On including the parent table status, it includes all the referenced hashset objects. How can I avoid reloading of Voucher_BankReceipt & other hashset json ?

2
  • As usual: turn off lazy loading. But the option in the answer is more preferable. Commented Dec 15, 2017 at 10:04
  • Did my answer satisfy your question? If so, please consider accepting it. Commented Feb 21, 2018 at 17:08

1 Answer 1

3

The general rule is to NEVER send Entity Framework objects into the Web API JSON Serializer, and you just found out why.

Instead you need to take exactly from EF what you need, or what your API caller needs. There is no way that the Serializer will know that for you. Because of its nature it will almost always grab too much, possibly even with Looping errors as a result.

The solution is to create Objects/ViewModels that copy the parts of the EF Objects that the caller needs, fill those from the EF Objects, and then return them.

A quick-and-dirty way is to use anonymous objects, for example:

// Instead of "return EF_Product;" you can use this:
return new
{
    Product = new
    {
        Id = EF_Product.Id,
        Name = EF_Product.Name
    }
};

A good rule-of-thumb is to only assign simple properties (number, bool, string, datetime) from the EF Objects to the ViewModel items.
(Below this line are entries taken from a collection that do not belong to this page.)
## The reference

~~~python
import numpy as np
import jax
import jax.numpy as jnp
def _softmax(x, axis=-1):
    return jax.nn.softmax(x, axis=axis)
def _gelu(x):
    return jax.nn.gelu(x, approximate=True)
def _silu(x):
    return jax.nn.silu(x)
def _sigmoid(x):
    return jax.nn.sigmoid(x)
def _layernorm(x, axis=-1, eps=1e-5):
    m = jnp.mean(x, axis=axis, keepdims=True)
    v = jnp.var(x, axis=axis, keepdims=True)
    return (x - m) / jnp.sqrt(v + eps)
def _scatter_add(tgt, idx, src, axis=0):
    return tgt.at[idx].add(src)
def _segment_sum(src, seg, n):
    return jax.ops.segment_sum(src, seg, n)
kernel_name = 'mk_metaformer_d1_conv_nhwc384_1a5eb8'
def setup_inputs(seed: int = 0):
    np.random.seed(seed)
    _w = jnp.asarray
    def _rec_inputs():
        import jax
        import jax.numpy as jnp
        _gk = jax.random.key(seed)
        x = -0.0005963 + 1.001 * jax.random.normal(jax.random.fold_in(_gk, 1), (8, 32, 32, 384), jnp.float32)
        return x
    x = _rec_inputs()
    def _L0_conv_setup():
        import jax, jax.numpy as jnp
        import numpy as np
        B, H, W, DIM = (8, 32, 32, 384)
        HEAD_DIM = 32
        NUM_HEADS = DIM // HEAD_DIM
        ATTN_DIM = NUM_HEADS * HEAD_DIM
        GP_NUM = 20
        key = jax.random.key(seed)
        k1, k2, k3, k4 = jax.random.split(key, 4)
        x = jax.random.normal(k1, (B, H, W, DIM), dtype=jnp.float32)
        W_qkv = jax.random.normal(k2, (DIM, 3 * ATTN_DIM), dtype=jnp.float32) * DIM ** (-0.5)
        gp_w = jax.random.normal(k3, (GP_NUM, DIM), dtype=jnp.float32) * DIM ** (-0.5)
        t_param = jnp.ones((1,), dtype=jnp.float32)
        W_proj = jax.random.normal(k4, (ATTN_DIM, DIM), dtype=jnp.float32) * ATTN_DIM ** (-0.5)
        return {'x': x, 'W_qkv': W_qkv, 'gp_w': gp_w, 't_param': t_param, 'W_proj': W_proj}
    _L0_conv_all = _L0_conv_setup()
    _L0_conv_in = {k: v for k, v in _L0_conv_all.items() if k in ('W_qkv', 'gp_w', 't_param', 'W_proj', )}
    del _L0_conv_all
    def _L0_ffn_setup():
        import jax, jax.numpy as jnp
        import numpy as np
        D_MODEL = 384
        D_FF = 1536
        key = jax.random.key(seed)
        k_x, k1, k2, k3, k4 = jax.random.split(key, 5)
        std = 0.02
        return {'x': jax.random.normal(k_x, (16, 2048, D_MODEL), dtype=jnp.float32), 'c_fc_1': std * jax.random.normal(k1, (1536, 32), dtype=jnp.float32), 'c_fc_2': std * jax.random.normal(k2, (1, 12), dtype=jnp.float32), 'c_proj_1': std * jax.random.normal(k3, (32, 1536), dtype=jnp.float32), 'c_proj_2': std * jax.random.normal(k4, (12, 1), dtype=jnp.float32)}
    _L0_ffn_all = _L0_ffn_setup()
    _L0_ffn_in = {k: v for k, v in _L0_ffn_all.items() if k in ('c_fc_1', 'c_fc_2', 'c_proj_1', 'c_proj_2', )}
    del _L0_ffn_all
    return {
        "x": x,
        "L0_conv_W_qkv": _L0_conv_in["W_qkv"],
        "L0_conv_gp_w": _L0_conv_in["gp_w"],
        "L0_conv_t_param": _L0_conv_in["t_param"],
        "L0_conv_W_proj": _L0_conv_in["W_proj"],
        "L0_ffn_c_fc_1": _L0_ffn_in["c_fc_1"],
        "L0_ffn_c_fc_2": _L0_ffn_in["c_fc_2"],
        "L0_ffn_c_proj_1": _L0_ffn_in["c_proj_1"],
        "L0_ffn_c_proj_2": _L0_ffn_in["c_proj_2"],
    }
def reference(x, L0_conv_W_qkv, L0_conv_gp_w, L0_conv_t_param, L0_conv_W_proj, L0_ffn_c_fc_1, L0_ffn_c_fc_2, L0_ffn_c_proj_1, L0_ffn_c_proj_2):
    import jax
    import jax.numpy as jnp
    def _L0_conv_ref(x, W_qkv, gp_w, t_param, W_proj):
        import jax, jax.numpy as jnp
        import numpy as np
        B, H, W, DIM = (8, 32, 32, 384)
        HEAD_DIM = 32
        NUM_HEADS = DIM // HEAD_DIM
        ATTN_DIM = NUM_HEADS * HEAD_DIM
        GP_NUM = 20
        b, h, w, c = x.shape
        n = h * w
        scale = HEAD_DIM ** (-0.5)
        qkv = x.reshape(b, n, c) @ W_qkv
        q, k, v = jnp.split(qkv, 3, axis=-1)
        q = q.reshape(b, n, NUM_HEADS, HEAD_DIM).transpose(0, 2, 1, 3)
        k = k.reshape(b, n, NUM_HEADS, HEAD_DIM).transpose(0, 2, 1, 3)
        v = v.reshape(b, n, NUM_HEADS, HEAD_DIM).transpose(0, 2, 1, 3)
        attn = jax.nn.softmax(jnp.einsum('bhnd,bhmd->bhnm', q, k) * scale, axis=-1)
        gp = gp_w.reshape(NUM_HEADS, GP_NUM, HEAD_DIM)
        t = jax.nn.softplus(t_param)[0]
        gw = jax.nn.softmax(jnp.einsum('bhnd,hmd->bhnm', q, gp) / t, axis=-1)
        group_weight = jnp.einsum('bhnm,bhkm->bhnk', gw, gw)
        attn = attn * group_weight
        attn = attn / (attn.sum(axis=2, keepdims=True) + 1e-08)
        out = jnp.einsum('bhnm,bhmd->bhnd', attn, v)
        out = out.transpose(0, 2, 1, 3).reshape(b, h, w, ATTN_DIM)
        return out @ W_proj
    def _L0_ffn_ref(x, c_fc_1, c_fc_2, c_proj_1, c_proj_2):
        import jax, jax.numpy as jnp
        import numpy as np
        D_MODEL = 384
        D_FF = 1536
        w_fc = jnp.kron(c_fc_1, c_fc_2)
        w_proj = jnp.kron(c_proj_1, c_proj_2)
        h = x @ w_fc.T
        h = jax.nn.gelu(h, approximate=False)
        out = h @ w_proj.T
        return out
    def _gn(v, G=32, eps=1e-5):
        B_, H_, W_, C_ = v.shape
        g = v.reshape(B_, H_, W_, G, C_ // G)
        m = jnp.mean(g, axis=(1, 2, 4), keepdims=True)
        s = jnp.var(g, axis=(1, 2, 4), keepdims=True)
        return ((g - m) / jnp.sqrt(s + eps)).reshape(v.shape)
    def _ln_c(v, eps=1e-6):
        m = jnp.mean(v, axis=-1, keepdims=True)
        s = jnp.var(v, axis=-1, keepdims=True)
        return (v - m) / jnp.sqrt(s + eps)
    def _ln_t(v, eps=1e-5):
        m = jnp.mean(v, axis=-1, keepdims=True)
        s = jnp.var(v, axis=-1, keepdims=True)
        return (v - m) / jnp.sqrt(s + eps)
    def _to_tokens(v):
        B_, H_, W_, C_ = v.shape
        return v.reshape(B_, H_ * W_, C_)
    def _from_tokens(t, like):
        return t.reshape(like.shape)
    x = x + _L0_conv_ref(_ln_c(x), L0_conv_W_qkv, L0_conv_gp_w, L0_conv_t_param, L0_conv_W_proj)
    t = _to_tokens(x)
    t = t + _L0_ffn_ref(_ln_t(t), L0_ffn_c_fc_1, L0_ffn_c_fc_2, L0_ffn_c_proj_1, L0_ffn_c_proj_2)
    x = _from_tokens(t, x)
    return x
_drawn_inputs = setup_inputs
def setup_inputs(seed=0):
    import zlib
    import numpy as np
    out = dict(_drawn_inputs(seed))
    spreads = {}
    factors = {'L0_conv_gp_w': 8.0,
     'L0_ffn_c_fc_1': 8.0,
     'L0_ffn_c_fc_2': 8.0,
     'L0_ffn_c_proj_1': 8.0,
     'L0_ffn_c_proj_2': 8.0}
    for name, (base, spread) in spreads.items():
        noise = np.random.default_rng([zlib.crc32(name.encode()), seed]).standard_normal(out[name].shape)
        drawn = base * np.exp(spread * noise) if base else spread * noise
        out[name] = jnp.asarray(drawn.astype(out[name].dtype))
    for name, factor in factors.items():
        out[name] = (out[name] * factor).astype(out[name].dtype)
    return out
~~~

As soon as you encounter an EF Object property that is yet another EF Object (or a collection of EF Objects), then you need to translate those as well to 'simple' objects that are not linked to EF.

On the other end of the spectrum there are libraries such as AutoMapper. If you decide that you need actual ViewModel classes, then AutoMapper will help mapping the EF Objects to those ViewModels in a very structured way.